Tuesday, June 19, 2012
Testimony of Joseph C. Gawronski
President & COO, Rosenblatt Securities
Before the
United States House of Representatives, Committee on Financial Services
Subcommittee on Capital Markets and Government Sponsored Enterprises
“Market Structure: Ensuring Orderly, Efficient, Innovative and Competitive Markets for Issuers and Investors”
June 20, 2012
Chairman Garrett, Ranking Member Waters and members of the subcommittee, thank you for convening today’s hearing on equity market structure. I am pleased to offer the views of Rosenblatt Securities about this topic.
My name is Joe Gawronski, and I am Rosenblatt’s president and chief operating officer. Rosenblatt is an agency broker serving institutional investors in the US equity market. We are pure agents, who seek to execute trades on the best possible terms for our clients. We do not engage in proprietary or principal trading, or own or operate any exchanges or dark pools. Rosenblatt is also a leading global authority on market structure. Traders, investors, exchanges and governments all around the world rely upon our independent, granular analysis of the rules, regulations, competitive dynamics and behavior of participants in equity and derivatives markets globally.
We have studied extensively the massive changes to US equity market structure that have occurred since the US Department of Justice alleged widespread price-fixing among dealers on the Nasdaq Stock Market in 1996. We’ve also lived through them, as brokers representing institutional orders in the market.
We believe that there are two major points regarding market structure that must be understood above all others by the Subcommittee:
First, today’s market structure is a Rube Goldberg of sorts. It is the product of a gradual, 15-year evolution, during which government repeatedly acted in big ways and market forces repeatedly reacted accordingly. Each time the industry changed its behavior in response to a new regulatory, legislative or judicial mandate, practices and structures sprung up that upended decades, even centuries of established practice. And these consequences, some of them unintended, triggered the government to revert with yet another round of fresh rules addressing the new order. The result? Today’s profoundly complex, patchwork market structure is certainly not what one would design if starting with a blank slate.
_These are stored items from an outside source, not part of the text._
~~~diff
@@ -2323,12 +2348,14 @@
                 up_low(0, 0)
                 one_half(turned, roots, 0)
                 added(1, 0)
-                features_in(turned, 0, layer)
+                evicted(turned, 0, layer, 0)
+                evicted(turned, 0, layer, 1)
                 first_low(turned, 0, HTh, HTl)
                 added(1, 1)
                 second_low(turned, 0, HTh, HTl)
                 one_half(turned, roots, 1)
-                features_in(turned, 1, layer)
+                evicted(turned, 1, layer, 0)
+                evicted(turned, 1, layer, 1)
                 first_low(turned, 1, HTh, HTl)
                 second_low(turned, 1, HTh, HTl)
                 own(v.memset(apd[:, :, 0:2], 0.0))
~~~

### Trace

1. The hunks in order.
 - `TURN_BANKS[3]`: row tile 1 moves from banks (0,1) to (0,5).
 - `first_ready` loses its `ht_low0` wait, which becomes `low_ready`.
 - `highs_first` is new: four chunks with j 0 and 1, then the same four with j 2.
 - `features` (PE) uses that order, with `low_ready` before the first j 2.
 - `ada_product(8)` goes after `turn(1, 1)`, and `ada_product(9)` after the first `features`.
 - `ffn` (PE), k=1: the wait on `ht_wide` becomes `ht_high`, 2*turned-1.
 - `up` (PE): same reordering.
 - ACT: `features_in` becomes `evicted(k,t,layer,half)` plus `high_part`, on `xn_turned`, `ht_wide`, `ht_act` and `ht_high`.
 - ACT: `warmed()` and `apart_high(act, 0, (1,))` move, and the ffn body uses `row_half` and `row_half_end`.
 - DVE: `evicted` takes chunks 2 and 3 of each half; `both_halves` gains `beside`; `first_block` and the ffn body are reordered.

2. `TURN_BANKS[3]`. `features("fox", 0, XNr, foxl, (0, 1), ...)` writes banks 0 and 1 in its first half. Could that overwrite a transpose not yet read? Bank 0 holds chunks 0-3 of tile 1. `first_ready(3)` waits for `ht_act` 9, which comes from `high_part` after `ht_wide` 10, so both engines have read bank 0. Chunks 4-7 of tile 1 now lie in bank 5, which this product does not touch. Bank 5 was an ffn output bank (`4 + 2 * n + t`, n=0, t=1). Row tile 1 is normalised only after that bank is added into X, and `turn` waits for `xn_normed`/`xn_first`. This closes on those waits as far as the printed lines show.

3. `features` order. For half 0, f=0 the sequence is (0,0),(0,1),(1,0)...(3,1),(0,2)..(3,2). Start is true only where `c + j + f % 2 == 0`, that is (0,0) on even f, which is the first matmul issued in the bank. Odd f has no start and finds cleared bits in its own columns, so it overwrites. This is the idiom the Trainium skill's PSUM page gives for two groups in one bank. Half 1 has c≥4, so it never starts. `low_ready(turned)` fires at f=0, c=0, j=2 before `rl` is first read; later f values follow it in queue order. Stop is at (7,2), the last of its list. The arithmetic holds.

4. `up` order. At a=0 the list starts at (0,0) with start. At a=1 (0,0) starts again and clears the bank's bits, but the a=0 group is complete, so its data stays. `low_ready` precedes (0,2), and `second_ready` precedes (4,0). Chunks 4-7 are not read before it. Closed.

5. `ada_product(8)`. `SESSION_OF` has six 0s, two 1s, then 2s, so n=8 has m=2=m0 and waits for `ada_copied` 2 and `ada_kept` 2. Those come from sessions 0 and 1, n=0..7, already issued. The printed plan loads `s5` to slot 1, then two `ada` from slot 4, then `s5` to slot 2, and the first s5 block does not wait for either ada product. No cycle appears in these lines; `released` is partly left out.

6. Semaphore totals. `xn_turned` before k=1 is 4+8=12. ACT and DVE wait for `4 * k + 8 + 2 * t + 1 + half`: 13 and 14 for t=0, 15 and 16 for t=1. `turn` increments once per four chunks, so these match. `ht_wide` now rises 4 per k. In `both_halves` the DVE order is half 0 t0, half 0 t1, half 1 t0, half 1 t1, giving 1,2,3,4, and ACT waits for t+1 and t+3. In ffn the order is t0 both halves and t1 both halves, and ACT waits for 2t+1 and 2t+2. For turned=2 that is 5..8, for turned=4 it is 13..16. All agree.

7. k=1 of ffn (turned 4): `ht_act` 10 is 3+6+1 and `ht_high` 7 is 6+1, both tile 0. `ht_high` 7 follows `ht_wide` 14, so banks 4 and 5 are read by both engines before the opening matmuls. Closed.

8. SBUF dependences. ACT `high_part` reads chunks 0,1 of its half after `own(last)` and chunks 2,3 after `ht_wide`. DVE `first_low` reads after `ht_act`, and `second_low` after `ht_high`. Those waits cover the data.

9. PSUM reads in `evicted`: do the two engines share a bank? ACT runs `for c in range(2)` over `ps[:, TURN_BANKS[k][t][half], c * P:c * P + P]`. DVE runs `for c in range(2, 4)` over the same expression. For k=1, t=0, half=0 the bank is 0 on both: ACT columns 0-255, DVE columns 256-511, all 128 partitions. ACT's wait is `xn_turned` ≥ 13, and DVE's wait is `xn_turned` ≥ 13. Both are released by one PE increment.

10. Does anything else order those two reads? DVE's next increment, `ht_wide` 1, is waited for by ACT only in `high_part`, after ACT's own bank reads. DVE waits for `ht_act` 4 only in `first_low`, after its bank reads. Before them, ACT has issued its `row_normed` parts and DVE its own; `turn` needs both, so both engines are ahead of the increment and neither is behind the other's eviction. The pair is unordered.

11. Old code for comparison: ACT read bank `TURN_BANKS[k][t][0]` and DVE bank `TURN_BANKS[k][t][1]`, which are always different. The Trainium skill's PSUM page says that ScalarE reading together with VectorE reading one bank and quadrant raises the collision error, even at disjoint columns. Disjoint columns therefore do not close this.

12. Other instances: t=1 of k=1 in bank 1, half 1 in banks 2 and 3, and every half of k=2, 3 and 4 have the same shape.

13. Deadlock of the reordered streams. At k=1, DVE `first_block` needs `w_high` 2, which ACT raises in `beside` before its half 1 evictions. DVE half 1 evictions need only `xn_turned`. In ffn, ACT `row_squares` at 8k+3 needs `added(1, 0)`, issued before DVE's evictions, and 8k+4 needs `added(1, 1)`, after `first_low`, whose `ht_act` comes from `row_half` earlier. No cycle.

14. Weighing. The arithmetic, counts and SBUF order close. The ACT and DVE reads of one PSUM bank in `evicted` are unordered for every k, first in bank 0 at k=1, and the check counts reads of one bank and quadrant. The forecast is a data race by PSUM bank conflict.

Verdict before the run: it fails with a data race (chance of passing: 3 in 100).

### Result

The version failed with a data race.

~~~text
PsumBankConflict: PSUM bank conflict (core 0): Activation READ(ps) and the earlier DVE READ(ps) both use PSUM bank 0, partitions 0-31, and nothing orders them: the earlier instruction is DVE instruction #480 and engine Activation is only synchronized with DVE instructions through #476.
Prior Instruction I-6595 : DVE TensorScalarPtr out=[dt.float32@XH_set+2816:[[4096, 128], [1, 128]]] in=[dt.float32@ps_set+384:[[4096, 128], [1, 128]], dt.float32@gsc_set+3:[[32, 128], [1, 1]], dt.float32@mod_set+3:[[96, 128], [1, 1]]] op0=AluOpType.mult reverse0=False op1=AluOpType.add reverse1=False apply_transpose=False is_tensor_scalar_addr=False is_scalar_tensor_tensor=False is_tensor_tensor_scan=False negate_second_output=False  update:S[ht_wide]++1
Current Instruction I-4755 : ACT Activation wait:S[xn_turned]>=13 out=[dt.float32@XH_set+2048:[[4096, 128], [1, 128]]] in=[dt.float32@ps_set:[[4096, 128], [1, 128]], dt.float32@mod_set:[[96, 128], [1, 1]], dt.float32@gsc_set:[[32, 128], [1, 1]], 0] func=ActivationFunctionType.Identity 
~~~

But despite its complexity and the largely ad hoc way in which it was created, modern market structure generally results in better outcomes, for both retail and institutional investors, than what it replaced. This is the second major point we believe the Subcommittee must understand above all others. With apologies to Sir Winston Churchill, what we have today is the worst market structure possible — except for all the others that have been tried.
Importantly, this does not mean that things are perfect. Indeed, there are a few critical, problematic gaps in today’s structure that merit exploration by regulators and legislators for potential fixes. Among these are the rules regarding off-exchange trading, safeguards against systemic risk and the quality of markets for shares of smaller companies.
Now I’d like to elaborate a bit on the first point — that today’s market structure is the product of a 15-year cycle of government action and market reaction. This began in 1997, with the imposition of new “order-handling” rules following the price-fixing settlement between the Justice Department and the Nasdaq dealers I mentioned earlier. Dealers were required to display to the market customer limit orders that were priced better than their own, proprietary quotes. Rather than narrow their own quotes on the Nasdaq system, the firms did this mostly by shipping these orders to electronic limit-order books known as ECNs. The ECNs soon multiplied, dreamed up new and creative ways of attracting orders from other market participants and by the end of 1999 had captured one-third of the volume in Nasdaq-listed stocks.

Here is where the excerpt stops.